For both splits, the vast majority of observations are Harley-Davidson. However they vary from 97.5% in the "cold" region to 90.6% in the "hot" region, quite a significant drop given the skewness of the motorcycles data. We may also note the following interesting fact: given that an observation is NOT an Harley-Davidson, in the "cold" region, we have a 31.25% chance that it is a Yamaha, whereas in the "hot" it is only a 5.8% chance. For the brand Yamaha, there is a factor 6 between cold and hot regions, when a priori assuming we do not have an Harley-Davidson. Although Harley-Davidson massively predominates, we can thus recover some ways to hone in on Japanese brands by splitting the data between these regions with different weather conditions.
To obtain the previous tables and more given any of the weather feature we selected, we used the following generic code:
Let us finally make a final attempt to differentiate the different brands as best as we can by clustering the observations with both the yearly mileage and the weather features for the average number of days with precipitation and below 0°C/above 32°C. We use the K-means algorithm implemented by the SciKit library in Python. Note we first normalise our features to make them more comparable to one another and prevent the apparition of artificial clusters. Given the large number of observations and how they are vastly clouded by the majority class of Harley-Davidson, we may try to use different numbers of clusters and see if a large number of them could pinpoint a given brand other than Harley-Davidson.
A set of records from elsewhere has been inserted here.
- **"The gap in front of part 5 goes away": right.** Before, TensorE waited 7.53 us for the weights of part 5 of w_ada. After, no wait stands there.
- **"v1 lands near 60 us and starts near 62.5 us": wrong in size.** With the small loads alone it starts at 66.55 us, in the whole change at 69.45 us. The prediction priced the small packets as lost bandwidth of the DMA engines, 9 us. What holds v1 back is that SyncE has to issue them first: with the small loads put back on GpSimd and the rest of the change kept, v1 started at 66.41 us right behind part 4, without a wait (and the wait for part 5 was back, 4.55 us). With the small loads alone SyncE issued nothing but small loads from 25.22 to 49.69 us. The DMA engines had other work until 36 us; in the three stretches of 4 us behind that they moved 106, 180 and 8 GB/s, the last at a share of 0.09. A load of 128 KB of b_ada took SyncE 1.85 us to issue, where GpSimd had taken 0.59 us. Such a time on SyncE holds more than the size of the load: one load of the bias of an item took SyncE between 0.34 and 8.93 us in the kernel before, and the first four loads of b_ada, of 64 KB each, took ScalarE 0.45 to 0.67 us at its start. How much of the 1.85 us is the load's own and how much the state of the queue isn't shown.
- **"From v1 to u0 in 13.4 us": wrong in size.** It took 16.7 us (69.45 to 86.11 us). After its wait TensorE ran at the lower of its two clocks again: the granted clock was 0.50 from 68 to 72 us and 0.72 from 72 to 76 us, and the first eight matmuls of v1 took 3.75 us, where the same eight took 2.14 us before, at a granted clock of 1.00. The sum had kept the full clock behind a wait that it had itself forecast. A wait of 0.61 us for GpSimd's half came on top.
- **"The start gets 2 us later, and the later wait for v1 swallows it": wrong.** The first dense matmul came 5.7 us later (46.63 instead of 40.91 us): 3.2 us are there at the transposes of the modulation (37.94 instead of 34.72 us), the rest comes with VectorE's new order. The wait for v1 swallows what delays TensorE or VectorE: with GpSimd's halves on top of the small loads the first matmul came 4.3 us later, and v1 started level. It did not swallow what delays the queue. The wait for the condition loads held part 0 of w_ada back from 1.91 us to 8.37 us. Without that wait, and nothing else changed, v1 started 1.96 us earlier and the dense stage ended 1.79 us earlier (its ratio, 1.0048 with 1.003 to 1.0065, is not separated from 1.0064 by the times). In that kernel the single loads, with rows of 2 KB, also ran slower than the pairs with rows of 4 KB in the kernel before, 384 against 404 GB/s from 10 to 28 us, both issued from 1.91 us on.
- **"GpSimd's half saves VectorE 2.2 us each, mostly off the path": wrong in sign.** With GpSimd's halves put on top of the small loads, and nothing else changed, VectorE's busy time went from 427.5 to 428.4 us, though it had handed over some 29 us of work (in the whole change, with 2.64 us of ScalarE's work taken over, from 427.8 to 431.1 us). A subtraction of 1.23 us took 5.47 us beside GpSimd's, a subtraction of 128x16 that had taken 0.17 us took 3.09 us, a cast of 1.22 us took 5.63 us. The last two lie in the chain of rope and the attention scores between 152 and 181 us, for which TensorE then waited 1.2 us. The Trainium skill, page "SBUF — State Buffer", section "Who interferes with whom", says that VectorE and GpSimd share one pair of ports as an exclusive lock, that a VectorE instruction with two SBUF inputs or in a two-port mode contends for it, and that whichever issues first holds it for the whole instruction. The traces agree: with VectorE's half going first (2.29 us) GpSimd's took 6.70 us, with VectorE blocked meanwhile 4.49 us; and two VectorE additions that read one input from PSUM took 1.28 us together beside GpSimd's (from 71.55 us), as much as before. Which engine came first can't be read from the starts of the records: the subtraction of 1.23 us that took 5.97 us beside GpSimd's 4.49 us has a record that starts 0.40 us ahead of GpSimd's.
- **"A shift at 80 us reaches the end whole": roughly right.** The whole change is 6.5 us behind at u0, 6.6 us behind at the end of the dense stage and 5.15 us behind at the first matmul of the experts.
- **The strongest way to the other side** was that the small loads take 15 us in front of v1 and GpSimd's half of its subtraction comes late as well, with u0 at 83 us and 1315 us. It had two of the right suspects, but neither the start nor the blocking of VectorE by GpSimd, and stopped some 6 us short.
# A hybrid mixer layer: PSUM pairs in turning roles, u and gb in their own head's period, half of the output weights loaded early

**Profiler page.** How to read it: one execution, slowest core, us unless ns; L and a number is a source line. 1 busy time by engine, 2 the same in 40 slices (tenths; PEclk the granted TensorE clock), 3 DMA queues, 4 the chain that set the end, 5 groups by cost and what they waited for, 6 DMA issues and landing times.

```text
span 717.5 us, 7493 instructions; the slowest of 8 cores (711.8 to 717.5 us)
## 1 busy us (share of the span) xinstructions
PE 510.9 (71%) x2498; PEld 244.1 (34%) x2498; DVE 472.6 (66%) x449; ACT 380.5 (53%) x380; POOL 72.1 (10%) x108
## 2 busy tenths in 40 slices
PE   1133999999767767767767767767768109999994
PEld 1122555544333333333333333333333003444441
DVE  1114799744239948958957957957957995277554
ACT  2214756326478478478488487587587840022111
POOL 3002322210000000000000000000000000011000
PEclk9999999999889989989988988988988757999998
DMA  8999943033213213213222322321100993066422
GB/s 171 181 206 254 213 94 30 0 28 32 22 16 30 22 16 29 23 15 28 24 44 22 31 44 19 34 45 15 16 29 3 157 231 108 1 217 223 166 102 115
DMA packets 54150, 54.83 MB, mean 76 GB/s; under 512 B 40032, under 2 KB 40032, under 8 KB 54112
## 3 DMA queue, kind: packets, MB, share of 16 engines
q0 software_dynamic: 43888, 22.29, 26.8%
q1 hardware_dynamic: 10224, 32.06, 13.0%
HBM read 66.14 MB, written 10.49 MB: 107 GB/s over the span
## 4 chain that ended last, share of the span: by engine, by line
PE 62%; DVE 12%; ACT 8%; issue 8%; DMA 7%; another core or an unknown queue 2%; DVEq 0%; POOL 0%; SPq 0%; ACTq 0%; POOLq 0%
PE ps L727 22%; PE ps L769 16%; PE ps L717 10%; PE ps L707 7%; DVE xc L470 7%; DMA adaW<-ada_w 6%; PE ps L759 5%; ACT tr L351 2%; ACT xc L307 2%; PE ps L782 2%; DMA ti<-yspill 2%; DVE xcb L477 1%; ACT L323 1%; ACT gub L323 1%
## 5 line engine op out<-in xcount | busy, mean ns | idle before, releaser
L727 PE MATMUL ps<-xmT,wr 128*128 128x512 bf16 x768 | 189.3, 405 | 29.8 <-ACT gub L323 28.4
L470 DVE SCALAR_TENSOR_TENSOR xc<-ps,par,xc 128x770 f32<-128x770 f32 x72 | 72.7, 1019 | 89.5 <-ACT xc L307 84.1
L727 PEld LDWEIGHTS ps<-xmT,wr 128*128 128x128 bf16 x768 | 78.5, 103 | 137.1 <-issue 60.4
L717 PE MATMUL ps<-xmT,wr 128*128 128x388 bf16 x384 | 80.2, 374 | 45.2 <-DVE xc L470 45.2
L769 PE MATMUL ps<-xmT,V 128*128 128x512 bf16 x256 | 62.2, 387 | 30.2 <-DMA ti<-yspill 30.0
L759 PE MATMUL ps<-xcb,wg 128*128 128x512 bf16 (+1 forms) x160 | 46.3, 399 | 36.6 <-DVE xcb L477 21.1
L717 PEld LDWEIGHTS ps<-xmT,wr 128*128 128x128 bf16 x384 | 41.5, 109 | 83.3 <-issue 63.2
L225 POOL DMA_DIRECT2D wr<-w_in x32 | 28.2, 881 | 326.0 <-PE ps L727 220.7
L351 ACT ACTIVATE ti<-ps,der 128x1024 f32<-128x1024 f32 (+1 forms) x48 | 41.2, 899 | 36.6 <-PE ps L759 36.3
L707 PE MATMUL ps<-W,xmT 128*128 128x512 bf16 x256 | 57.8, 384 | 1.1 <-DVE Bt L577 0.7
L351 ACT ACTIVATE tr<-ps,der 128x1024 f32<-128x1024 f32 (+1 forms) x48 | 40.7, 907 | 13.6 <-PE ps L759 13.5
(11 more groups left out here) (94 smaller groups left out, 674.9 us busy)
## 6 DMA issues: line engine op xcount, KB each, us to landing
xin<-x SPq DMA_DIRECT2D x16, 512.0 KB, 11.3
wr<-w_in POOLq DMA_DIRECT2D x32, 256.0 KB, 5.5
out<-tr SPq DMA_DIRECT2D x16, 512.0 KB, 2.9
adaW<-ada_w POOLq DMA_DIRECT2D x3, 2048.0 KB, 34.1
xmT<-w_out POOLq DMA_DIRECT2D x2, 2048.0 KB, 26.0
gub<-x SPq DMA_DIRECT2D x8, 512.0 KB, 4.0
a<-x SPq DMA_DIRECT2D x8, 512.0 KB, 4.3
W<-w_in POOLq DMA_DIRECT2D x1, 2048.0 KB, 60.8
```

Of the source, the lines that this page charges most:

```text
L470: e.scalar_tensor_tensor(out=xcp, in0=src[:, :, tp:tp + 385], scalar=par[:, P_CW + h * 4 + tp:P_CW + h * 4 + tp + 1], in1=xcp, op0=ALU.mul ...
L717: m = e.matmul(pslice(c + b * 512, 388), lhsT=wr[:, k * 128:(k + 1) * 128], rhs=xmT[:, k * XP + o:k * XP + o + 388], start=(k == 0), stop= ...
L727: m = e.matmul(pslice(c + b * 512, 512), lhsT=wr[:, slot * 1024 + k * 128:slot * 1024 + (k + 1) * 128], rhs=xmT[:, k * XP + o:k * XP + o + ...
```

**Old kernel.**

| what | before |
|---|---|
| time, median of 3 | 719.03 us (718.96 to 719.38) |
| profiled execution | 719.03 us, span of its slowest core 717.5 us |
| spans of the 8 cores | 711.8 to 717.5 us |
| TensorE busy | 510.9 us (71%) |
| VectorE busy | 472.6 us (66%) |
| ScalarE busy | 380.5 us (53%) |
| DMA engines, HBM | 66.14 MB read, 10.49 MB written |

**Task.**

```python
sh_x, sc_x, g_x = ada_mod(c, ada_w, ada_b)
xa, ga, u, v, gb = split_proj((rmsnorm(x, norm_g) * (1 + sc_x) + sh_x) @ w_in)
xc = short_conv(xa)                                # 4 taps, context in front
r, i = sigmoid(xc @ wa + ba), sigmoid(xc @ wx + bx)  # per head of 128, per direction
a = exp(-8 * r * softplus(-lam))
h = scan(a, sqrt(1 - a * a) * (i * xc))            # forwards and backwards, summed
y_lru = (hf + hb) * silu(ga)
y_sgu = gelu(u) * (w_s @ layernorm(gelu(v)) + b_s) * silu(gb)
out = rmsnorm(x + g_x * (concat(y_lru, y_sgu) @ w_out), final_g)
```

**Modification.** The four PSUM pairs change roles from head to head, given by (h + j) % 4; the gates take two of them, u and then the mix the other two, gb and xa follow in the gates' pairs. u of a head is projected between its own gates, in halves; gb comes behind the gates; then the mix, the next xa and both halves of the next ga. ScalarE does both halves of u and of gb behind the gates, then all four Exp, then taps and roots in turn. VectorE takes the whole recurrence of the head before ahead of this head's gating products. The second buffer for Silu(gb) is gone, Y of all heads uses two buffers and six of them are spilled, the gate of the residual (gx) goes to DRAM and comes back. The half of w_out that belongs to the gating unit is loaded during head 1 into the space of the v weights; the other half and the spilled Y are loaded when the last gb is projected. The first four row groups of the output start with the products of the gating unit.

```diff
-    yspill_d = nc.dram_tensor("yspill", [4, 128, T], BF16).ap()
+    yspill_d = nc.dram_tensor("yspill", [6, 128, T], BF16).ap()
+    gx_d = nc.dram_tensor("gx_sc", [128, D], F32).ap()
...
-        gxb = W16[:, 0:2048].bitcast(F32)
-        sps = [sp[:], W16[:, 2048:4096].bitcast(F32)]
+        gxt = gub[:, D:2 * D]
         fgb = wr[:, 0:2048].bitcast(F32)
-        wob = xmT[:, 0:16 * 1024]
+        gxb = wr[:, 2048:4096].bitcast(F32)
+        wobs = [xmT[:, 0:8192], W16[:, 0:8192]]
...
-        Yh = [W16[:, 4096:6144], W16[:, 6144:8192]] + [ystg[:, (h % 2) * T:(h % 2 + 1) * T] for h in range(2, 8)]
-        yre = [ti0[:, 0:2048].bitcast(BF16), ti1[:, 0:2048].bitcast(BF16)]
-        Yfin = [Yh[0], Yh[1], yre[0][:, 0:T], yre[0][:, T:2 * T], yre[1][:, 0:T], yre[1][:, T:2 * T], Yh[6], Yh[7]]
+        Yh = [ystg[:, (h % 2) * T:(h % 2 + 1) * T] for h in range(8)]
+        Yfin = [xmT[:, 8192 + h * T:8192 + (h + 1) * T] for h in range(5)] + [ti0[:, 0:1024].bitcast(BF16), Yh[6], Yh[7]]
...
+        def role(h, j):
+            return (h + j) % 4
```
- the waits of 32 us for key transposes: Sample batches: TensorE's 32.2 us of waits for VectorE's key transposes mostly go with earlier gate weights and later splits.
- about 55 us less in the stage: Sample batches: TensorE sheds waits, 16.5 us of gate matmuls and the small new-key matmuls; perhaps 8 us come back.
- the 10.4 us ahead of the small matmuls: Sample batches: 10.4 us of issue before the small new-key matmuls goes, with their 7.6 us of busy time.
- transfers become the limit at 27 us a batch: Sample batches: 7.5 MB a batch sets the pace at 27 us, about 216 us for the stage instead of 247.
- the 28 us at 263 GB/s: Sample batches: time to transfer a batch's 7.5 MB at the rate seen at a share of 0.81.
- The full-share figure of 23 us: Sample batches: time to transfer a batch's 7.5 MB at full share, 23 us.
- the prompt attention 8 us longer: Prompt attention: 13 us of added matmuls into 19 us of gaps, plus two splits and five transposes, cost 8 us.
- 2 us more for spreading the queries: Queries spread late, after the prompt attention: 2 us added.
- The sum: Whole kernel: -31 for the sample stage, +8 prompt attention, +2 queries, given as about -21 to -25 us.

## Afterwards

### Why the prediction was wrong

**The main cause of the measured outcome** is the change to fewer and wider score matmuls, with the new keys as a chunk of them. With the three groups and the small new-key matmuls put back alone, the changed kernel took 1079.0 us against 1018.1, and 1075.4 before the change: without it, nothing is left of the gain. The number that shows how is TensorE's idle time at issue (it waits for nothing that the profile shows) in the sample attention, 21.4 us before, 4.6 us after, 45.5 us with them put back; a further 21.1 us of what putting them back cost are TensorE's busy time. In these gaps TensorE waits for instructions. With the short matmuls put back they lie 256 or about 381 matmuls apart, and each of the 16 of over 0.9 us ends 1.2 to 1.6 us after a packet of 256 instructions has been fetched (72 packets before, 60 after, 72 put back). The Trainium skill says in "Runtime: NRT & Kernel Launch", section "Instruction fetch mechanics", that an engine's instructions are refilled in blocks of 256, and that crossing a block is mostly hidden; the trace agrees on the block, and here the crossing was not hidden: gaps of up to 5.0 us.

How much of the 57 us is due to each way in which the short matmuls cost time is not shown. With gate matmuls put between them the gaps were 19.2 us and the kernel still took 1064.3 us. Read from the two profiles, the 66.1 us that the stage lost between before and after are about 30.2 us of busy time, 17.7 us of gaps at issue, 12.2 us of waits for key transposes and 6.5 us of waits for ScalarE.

We try this with Yamaha and its 59 observations for which we have a complete record of average number of days below 0°C. To determine what number of clusters we should select, we test a range of possibilities from 2 clusters up to 250. In order to decide which number of cluster is best we record the the probability of an observation being a Yamaha among every cluster. Surprisingly, the Yamaha's family of observation remains stable and mostly contained within a single cluster of 48 observations so long as we select less than 101 clusters.
The "purest" cluster is achieved the ridicule number of 246 clusters, in which case one of them contains 15 Yamaha, representing 35.7% of its total 42 observations. Another run led to a different 30.7% (in K-means, the centroids being initialised randomly, the final result may vary from one run to another). In the 25th cluster, there were then 20 Yamahas while only 22 Harley-Davidsons, 12 Suzuki and 11 Honda. In other word that cluster contained 66% of Japanese brands.
Now a more stable clustering using only 92 clusters achieved 15.5% of Yamahas and 45% of Japanese brands and 55% of Harley-Davidson. That cluster contained 81% of the Yamahas observations and was much less likely to be an Harley-Davidson than in the rest of the clusters. Of course, repeating the process a certain number of times and recording the best results we may refine these results a little. But the hurdle of clearing the clusters of any Harley-Davidson to differentiate it from other brands is still difficult.